Hormones as Regulators (Feed Back Control):
This mechanism is known as homeostasis. Blood carries hormones from the endocrine gland to the target organ. Decrease or increase in the amount of hormone in the blood has an effect on the concerned gland (secreting gland) to reduce or increase the secretion of the specific hormone. This mechanism is known as feedback control.
It is of two types:
(i) Positive feedback control and
(ii) Negative feedback control.
To understand the mechanism involved in feedback control, we can take case of thyroxine secretion.

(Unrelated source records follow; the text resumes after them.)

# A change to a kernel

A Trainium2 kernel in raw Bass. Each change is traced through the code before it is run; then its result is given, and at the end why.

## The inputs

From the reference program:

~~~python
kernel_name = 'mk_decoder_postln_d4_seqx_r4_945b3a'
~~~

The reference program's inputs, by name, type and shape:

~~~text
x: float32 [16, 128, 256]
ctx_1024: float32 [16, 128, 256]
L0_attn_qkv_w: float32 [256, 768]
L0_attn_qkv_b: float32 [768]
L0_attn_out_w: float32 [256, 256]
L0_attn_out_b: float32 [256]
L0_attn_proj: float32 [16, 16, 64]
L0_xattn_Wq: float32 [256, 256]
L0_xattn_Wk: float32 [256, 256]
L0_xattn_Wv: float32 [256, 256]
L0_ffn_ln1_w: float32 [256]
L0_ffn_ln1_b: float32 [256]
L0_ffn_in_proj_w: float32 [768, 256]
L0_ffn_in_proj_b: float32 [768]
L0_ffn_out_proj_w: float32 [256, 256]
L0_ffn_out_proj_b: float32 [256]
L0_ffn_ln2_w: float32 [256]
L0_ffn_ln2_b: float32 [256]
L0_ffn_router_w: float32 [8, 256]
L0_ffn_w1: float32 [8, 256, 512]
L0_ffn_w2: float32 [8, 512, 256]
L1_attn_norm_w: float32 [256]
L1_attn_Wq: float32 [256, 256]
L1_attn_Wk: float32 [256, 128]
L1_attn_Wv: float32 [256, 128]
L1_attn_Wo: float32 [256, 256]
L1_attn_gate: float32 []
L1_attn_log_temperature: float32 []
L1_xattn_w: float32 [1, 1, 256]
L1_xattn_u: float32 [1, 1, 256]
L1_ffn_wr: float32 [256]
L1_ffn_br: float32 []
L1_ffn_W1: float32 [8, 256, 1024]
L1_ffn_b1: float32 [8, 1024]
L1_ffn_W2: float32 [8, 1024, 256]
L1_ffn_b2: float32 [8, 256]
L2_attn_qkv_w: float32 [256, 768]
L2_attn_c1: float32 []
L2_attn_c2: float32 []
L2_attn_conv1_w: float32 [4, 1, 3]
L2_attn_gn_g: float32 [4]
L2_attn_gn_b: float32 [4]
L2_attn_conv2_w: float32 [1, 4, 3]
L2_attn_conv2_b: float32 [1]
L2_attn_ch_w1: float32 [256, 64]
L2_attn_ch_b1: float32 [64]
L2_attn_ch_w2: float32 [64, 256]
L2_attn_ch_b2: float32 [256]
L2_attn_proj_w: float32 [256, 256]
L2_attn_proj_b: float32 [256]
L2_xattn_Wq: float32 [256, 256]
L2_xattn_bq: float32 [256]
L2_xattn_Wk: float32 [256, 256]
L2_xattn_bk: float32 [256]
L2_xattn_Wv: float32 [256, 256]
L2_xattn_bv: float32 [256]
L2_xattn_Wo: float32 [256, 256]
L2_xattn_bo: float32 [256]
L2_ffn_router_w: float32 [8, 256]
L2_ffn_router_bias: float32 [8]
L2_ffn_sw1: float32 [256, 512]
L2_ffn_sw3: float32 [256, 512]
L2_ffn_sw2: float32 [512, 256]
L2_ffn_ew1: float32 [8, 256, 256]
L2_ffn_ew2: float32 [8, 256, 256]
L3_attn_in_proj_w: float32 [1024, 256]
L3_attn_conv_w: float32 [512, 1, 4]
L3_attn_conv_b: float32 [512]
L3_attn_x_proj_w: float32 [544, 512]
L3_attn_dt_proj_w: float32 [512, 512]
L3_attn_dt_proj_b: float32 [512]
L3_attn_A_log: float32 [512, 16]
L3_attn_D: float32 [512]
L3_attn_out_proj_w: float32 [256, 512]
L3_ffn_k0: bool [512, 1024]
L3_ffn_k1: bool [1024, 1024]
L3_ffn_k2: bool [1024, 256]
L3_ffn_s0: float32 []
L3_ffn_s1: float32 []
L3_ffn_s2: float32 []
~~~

(i) Positive Feed Back Control:
Thyroxine hormone is secreted by thyroid gland. The thyrotropin releasing hormone (TRH) from the hypothalamus stimulates the anterior pituitary to secrete thyroid stimulating hormone (TSH). TSH in turn stimulates the tyroid gland to secrete thyroxine. If the level of thyroxine in blood is less than normal, this low thyroxine level stimulates hypothalamus to secrete more TRH. This results in increased secretion of TSH which in turn stimulates increased secretion of thyroxine. Such regulatory mechanism is called positive feedback control.
(ii) Negative Feed Back Control:
If the level of thyroxine in blood is more than the normal, this high thyroxine level produces an inhibitory effect on hypothalamus. As a result less TRH and then less TSH are produced by hypothalamus and anterior pituitary respectively. This results a decrease in thyroxine. This is called negative feedback control.